We will further expand the model created in Tutorial 1 and turn it into an influence diagram. To this effect, we will add a decision node Investment decision and a utility node Financial gain. The decision will have two possible states: Invest and DoNotInvest, which will be the two decision options under consideration. Which option is chosen will impact the financial gain and this will be reflected by a directed arc from Investment decision to Financial gain. Whether the venture succeeds of fails will also impact the financial gain and this will be also reflected by a directed arc from Success of the venture to Financial gain.
We will show how to create this model using SMILE and how to save it to disk. In the subsequent tutorial, we will show how to enter observations (evidence), how to perform inference, and how to retrieve the utilities calculated for the Financial gain node.
The programs starts by reading the file, just like Tutorial 2 and Tutorial 3. We convert the identfier of the node Success to node handle, which we will use later to create an arc between Success and Gain. Two new nodes will be created by calling a CreateNode helper function, which is a slightly modified version of the CreateCptNode from Tutorial 1. The difference is that we now want to create different types of nodes. Therefore, CreateNode has one additional input parameter, an integer for specifying the node type. Another difference is that CreateNode needs to be able to add utility nodes, which do not have outcomes. The function checks the number of outcome identifiers passed in, and the call to DSL_nodeDef::SetNumberOfOutcomes is skipped when there are none. We will need this check for our utility node, which has no outcomes.
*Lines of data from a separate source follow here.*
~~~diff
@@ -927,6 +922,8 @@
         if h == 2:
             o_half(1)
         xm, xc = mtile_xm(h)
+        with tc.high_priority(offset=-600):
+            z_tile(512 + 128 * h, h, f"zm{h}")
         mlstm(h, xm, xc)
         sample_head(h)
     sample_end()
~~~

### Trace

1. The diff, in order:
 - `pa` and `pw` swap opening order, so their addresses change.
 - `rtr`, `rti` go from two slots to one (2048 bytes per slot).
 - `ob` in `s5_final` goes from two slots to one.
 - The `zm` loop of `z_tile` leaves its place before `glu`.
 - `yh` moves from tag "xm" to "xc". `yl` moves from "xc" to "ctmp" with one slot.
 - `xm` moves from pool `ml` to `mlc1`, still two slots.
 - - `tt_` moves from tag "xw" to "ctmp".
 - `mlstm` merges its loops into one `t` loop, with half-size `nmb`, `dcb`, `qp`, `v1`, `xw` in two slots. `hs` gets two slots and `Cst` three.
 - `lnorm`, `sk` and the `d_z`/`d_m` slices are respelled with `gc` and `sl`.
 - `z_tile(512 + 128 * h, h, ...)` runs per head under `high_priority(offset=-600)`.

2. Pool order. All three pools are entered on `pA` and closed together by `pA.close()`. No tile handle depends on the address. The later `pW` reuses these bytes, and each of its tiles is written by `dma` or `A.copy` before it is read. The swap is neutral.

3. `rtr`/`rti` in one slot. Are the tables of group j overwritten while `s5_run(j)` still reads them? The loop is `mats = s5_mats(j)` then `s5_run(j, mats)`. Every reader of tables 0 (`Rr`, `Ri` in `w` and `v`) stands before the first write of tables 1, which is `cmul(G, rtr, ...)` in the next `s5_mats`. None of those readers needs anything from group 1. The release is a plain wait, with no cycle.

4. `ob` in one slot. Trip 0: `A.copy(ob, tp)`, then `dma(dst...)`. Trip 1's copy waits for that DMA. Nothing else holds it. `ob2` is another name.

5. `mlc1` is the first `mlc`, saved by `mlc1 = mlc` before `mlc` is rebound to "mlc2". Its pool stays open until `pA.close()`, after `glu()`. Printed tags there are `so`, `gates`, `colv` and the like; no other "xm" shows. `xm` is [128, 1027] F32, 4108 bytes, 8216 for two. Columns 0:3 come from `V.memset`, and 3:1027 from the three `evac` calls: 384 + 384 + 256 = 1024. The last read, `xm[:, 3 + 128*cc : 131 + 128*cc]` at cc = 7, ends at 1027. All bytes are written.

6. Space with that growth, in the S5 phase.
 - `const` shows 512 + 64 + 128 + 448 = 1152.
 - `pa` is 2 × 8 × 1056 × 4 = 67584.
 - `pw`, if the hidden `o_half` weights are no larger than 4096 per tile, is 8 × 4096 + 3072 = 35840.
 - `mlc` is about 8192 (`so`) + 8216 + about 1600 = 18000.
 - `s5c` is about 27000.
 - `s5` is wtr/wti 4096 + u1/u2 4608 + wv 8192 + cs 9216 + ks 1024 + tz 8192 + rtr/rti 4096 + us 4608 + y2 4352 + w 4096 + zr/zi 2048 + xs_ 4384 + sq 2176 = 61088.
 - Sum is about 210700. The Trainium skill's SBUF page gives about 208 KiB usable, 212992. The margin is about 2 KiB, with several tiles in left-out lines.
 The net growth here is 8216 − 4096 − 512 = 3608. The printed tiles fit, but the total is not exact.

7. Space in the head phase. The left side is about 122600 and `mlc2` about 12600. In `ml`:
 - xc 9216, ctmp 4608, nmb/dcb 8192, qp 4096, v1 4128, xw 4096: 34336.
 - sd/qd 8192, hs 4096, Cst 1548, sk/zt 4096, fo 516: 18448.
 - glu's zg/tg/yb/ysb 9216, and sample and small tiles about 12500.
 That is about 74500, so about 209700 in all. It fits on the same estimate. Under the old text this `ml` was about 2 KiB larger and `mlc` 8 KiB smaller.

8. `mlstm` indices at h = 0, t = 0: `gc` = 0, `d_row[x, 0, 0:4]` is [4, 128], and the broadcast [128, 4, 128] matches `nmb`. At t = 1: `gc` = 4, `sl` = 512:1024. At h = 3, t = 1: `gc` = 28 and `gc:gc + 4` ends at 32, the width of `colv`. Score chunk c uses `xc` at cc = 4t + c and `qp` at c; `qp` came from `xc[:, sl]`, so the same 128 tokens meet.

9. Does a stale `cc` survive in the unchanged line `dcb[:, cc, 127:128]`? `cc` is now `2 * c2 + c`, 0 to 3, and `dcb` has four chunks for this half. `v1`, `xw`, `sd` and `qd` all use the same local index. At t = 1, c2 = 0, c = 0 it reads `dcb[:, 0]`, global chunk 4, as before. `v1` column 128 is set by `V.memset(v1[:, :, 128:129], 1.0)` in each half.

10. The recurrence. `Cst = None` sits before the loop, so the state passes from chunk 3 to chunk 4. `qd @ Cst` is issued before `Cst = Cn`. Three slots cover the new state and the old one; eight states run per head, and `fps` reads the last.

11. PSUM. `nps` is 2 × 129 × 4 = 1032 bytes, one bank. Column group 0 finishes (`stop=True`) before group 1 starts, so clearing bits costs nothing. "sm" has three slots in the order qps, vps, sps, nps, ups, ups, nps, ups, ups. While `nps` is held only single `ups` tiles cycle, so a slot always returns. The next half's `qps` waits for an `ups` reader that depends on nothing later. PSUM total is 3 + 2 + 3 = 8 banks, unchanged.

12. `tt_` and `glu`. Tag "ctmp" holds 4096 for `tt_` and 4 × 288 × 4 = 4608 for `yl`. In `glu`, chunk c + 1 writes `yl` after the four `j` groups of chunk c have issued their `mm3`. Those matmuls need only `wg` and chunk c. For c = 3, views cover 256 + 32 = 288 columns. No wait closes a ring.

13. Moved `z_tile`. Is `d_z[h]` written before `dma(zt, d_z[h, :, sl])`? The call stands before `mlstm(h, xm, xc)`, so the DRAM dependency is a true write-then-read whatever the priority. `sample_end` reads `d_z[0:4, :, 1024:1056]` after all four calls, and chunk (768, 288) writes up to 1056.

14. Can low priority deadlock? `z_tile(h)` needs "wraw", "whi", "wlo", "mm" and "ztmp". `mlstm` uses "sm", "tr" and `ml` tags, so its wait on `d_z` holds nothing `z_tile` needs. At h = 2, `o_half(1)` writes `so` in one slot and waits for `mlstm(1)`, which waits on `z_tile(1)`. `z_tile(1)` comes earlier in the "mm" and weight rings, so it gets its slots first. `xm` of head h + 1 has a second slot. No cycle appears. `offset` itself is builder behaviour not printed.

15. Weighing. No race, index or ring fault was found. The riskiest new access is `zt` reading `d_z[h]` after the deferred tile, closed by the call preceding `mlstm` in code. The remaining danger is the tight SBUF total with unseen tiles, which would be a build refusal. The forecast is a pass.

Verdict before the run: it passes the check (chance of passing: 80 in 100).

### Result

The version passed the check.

Back in Tutorial4 function, we add nodes and arcs:
int i = CreateNode(net, DSL_LIST, "Invest", "Investment decision",
{ "Invest", "DoNotInvest" }, 160, 240);
int g = CreateNode(net, DSL_TABLE, "Gain", "Financial gain",
{}, 60, 200);
net.AddArc(i, g);
net.AddArc(s, g);
Note that DSL_LIST is the node type identifier for decision nodes. DSL_TABLE is the node type identifier for utility nodes. Decision nodes do not have numeric parameters, but utility nodes do. The structure of the matrix in utility node’s definition is similar to the CPT with the exception of the last dimension, which is always set to one (as there are no outcomes). Node Gain has two parents with two outcomes each and size of its definition is 2 x 2 x 1 = 4. The program specifies four numbers for the utilities.
res = net.GetNode(g)->Def()->SetDefinition({10000, -5000, 500, 500});
The influence diagram is now complete. We write its contents to file and exit the function. Tutorial 4 is now complete, Tutorial 5 will load the file and perform the inference.